A character string indicating which method is used for updating the seed.matrix. The choices are: "ipfp", "ml", "chi2", or "lsq". Default is "ipfp".

Details

Overview:
The rec function handles four cases.

  • Case I. When provided an average for both X and Y, the averages represent lambda values. These lambdas create truncated Poisson X and Y probability densities for uncensored vectors ranging from Xlowerbound:Xupperbound and Ylowerbound:Yupperbound, respectively. The Xlowerbound:Xupperbound vector with its corresponding density values represents the new row marginal. The Ylowerbound:Yupperbound vector with its corresponding density values represents the new column marginal. This is a decoupled case, and thus the seed (initial cross tabulation matrix to be updated) defaults to (a matrix of ones)/(length(Xlowerbound:Xupperbound) * length(Ylowerbound:Yupperbound)). The mipfp R package then estimates cross tabulations with a selected seed estimation method, new uncensored marginals, and seed matrix. The final result is an uncensored contingency table of probabilities.

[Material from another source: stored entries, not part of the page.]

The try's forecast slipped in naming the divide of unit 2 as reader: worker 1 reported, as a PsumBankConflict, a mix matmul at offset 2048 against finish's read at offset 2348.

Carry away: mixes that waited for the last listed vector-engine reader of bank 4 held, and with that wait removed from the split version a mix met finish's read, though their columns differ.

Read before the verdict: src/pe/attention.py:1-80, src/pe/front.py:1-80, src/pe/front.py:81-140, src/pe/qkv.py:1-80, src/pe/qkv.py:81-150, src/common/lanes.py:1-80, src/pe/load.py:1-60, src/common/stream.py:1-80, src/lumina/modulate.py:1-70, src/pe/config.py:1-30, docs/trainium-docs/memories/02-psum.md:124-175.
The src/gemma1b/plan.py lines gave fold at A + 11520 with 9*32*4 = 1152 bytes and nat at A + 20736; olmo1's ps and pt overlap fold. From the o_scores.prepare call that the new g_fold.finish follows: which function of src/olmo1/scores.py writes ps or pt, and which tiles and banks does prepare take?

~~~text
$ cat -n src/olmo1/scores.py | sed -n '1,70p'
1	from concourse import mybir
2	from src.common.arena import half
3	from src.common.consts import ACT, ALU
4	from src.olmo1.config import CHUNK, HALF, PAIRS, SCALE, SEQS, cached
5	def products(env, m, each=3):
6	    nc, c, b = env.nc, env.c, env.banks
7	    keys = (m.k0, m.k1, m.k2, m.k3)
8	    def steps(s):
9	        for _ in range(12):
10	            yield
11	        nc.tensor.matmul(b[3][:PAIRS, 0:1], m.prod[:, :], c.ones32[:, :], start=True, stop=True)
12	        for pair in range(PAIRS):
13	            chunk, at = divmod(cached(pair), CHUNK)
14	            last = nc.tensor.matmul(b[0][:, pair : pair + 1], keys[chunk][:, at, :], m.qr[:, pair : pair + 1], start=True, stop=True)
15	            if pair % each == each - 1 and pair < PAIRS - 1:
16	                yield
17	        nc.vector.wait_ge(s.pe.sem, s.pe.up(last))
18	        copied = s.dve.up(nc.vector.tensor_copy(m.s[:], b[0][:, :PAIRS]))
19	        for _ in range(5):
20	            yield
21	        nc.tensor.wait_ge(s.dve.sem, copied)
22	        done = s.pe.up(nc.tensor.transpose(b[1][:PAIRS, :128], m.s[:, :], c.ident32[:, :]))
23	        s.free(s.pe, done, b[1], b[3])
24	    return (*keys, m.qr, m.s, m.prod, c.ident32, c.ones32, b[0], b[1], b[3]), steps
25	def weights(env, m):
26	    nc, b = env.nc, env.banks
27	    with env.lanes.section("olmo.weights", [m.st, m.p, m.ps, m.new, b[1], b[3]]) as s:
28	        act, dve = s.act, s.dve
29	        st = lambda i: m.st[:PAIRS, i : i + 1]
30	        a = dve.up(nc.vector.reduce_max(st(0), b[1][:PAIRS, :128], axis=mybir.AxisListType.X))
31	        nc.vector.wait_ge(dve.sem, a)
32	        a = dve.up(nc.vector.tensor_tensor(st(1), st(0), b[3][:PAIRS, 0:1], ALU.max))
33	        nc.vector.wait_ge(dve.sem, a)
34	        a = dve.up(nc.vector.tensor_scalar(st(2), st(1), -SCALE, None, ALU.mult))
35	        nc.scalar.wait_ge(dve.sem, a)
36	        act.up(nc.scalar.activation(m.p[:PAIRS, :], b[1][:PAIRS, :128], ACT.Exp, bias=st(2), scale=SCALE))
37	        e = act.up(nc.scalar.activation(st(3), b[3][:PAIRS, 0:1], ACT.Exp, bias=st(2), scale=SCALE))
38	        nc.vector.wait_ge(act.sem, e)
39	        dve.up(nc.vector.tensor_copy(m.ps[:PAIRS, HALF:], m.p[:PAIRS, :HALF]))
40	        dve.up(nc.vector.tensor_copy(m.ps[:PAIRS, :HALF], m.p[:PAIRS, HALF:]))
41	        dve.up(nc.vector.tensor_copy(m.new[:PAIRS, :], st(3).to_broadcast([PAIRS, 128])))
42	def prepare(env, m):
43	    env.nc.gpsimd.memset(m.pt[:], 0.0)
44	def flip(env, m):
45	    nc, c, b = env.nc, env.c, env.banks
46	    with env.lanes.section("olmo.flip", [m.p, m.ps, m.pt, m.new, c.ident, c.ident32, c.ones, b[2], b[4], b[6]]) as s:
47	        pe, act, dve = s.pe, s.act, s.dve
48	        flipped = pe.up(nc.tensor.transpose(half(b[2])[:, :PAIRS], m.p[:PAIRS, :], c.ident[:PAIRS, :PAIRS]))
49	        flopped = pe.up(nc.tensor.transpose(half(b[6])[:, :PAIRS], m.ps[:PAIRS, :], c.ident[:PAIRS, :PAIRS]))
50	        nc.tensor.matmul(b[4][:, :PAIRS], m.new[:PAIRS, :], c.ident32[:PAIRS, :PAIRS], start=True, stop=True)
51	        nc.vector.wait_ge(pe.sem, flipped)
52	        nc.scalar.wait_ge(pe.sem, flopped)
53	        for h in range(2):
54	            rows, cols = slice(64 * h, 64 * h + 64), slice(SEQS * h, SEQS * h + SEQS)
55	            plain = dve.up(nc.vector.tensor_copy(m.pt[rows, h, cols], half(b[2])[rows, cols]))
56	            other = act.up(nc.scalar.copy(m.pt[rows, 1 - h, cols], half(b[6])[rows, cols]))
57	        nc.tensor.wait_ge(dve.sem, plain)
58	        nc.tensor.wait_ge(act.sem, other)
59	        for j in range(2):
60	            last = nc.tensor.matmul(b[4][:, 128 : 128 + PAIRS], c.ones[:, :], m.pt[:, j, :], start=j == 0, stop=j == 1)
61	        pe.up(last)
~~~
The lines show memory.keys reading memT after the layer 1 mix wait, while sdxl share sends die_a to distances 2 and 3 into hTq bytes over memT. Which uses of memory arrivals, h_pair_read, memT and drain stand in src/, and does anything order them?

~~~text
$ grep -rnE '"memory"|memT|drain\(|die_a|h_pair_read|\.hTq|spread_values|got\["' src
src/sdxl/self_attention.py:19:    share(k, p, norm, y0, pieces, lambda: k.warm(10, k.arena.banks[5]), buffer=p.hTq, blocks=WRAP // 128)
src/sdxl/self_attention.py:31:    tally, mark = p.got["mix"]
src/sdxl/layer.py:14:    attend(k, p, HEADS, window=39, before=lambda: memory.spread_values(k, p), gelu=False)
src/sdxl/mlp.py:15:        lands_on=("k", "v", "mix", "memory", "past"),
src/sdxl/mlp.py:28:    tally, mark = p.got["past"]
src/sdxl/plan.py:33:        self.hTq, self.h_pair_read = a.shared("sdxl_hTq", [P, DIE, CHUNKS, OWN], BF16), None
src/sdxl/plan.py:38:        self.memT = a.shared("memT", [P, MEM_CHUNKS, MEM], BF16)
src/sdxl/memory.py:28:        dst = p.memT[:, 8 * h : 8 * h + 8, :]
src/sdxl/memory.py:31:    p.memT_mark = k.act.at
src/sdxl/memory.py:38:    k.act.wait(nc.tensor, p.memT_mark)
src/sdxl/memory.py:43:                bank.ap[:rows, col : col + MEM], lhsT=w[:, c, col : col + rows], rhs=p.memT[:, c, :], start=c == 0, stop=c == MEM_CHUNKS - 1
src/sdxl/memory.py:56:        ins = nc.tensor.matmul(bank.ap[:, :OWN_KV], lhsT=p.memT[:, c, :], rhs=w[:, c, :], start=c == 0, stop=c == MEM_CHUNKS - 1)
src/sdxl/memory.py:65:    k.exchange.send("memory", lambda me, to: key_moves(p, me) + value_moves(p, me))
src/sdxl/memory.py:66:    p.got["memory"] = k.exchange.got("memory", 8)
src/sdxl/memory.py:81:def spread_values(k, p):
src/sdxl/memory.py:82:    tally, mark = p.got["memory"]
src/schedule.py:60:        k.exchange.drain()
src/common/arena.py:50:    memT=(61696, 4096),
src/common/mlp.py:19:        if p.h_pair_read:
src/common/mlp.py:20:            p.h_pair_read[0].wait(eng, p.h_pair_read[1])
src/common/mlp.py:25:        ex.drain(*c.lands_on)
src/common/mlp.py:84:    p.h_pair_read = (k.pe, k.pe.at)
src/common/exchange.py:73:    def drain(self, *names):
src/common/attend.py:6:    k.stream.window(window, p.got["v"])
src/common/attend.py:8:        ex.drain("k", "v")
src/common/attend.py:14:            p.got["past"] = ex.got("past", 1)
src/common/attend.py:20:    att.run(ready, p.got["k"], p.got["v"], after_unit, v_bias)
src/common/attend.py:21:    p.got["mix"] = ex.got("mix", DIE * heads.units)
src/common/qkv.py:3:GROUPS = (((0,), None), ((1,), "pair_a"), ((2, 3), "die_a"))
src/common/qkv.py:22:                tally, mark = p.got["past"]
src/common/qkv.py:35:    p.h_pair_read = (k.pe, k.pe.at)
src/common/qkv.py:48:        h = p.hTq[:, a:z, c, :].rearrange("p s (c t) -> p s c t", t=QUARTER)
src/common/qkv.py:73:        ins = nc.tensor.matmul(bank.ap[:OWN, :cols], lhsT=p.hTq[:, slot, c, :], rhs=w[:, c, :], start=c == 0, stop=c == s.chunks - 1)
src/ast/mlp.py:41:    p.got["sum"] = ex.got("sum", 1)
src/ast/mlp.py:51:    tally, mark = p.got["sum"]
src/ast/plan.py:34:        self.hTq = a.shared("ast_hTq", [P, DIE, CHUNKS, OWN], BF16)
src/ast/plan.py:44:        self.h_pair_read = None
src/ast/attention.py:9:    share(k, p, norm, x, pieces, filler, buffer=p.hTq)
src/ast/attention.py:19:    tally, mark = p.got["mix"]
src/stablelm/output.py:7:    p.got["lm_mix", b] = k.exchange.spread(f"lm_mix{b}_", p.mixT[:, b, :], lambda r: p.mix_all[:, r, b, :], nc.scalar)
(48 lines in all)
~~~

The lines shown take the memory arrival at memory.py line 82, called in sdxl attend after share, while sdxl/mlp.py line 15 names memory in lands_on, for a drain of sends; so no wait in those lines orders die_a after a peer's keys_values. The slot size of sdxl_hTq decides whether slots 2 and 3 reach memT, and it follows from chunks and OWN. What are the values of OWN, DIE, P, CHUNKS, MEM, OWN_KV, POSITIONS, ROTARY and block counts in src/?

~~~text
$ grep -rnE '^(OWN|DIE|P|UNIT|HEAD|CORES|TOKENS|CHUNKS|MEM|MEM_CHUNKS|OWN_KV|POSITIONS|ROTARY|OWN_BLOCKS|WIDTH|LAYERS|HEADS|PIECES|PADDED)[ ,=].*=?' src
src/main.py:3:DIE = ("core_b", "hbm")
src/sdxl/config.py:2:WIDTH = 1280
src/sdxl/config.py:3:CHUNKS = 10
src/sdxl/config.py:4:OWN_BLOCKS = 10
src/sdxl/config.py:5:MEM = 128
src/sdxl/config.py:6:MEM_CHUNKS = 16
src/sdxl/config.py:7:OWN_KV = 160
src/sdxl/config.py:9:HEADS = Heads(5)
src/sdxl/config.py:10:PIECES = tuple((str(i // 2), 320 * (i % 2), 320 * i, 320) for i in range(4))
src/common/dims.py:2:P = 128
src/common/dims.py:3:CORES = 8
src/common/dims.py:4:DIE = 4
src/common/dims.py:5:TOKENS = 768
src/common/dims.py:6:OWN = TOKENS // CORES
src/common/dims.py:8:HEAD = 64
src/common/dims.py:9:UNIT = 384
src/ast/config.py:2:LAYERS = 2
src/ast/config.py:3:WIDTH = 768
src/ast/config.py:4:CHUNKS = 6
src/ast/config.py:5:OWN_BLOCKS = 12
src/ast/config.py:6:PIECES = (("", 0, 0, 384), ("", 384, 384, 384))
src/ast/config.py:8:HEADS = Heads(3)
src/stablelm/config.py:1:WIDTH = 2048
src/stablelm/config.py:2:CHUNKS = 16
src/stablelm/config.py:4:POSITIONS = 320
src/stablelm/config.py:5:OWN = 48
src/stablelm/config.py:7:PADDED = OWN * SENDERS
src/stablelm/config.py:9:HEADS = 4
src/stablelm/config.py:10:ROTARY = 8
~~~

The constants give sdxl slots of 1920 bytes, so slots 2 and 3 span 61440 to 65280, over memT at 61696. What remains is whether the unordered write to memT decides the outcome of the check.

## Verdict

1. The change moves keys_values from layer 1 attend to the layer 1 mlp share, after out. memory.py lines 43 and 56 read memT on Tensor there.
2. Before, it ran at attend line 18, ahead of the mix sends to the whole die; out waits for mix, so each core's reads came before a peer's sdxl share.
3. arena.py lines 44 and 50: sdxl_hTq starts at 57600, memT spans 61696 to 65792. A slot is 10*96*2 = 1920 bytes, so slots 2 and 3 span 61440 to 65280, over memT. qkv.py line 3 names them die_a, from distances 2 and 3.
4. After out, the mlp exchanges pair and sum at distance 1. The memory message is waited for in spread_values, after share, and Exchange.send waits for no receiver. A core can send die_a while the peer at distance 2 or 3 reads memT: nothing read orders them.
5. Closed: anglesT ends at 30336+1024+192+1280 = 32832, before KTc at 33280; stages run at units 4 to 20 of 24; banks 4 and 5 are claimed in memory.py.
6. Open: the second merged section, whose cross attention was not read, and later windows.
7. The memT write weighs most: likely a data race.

  • Case II. When provided an univariate frequency table for both X and Y, the negative binomial average and dispersion parameters are estimated with a customized maximum likelihood function. These parameters then create truncated negative binomial X and Y probability densities for uncensored vectors, Xlowerbound:Xupperbound and Ylowerbound:Yupperbound, respectively. The methods listed in Case I are then implemented.

  • Case III. When provided a combination of an average and frequency table (X and Y could be either), the same methods stated in Case I and II are implemented.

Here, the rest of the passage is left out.